The startup is betting on a retro reactor design, rapid manufacturing, and a sealed-steel approach to redefine nuclear energy’s future
Nuclear’s Renaissance: Why Now?
After years on the fringe, nuclear energy is back in the spotlight—and Last Energy is one of the startups leading the charge.
- The company just closed a $100 million Series C led by the Astera Institute, with participation from AE Ventures, Gigafund, Woori Technology Investment, and others.
- The surge in data center energy demand and clean energy urgency is pushing investors and policymakers to reconsider nuclear as a scalable, carbon-free energy source.
“Everyone just comes to us saying, ‘Of course nuclear is key,’” says CEO Bret Kugelmass, reflecting on the shift in perception.
A Bold, Back-to-Basics Reactor Design
What sets Last Energy apart?
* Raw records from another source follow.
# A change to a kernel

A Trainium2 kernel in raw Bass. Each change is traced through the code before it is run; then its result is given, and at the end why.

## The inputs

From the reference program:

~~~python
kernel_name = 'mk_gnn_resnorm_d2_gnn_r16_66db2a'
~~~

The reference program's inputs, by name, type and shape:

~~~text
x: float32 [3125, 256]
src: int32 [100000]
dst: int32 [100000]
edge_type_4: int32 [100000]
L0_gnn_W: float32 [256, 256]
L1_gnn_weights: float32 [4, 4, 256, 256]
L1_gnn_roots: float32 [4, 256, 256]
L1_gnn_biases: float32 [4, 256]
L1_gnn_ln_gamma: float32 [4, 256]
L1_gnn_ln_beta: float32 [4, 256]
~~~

Instead of starting from scratch, the company is reviving and re-engineering a proven reactor design—originally used in the NS Savannah, the world’s first nuclear-powered merchant ship.
- That ship’s power plant was one-tenth the size of Last Energy’s new reactor design.
- The startup has scaled and modernized the system to deliver 20 megawatts of electricity—enough to power 15,000 homes.
- The design is based on pressurized water reactor (PWR) tech, a decades-old standard in nuclear power.
By leveraging existing designs and focusing on manufacturability, Last Energy hopes to cut costs and accelerate deployment.
A New Approach: Steel, Not Concrete
Perhaps the most radical shift is the company’s decision to encase each reactor core in 1,000 tons of steel, not concrete.
- The sealed steel reactor is designed to never be serviced during its operational life—minimizing complexity and reducing long-term maintenance risks.
- The reactors arrive fully fueled with six years of uranium. After operating, the entire steel unit becomes a self-contained waste cask.
- Unlike traditional reactors, there are no penetrations through the steel shell, aside from electrical and control interfaces.
“Most people think concrete is cheaper,” Kugelmass said. “But not when it’s nuclear-grade concrete.”
This design reduces the need for on-site construction, one of the biggest sources of delays and cost overruns in traditional nuclear projects.
Building the First Units, Scaling for Thousands
Last Energy’s near-term goal is to build a 5-megawatt pilot reactor at Texas A&M, fully funded by the new raise.
- The pilot reactor is expected to come online in 2026, with the full 20-megawatt version slated for 2028 production.
- The long-term vision? Mass production. The company believes it can scale to thousands of units, with significant cost reductions following the kind of economies of scale seen in other tech sectors.
While Kugelmass won’t commit to exact pricing, he points to price compression trends in other industries—such as solar and semiconductors—where costs fall dramatically with scale.
“We don’t think in ones and twos,” he said. “We think in tens of thousands.”
Micro Reactors, Mega Potential
Last Energy joins a growing list of nuclear startups securing big checks:
- X-energy raised $700M (backed by Google).
- Aalo Atomics brought in $100M for its prototype.
- Antares raised $96M for its next-gen reactor design.
Yet while most nuclear startups chase advanced fission concepts, Last Energy’s strength lies in simplifying, not reinventing. It’s shipping proven tech, wrapped in modern engineering and AI-driven manufacturing workflows.
If successful, the company could make small nuclear reactors as scalable as shipping containers—deployable anywhere, affordable for industrial or grid use, and with zero-emission output.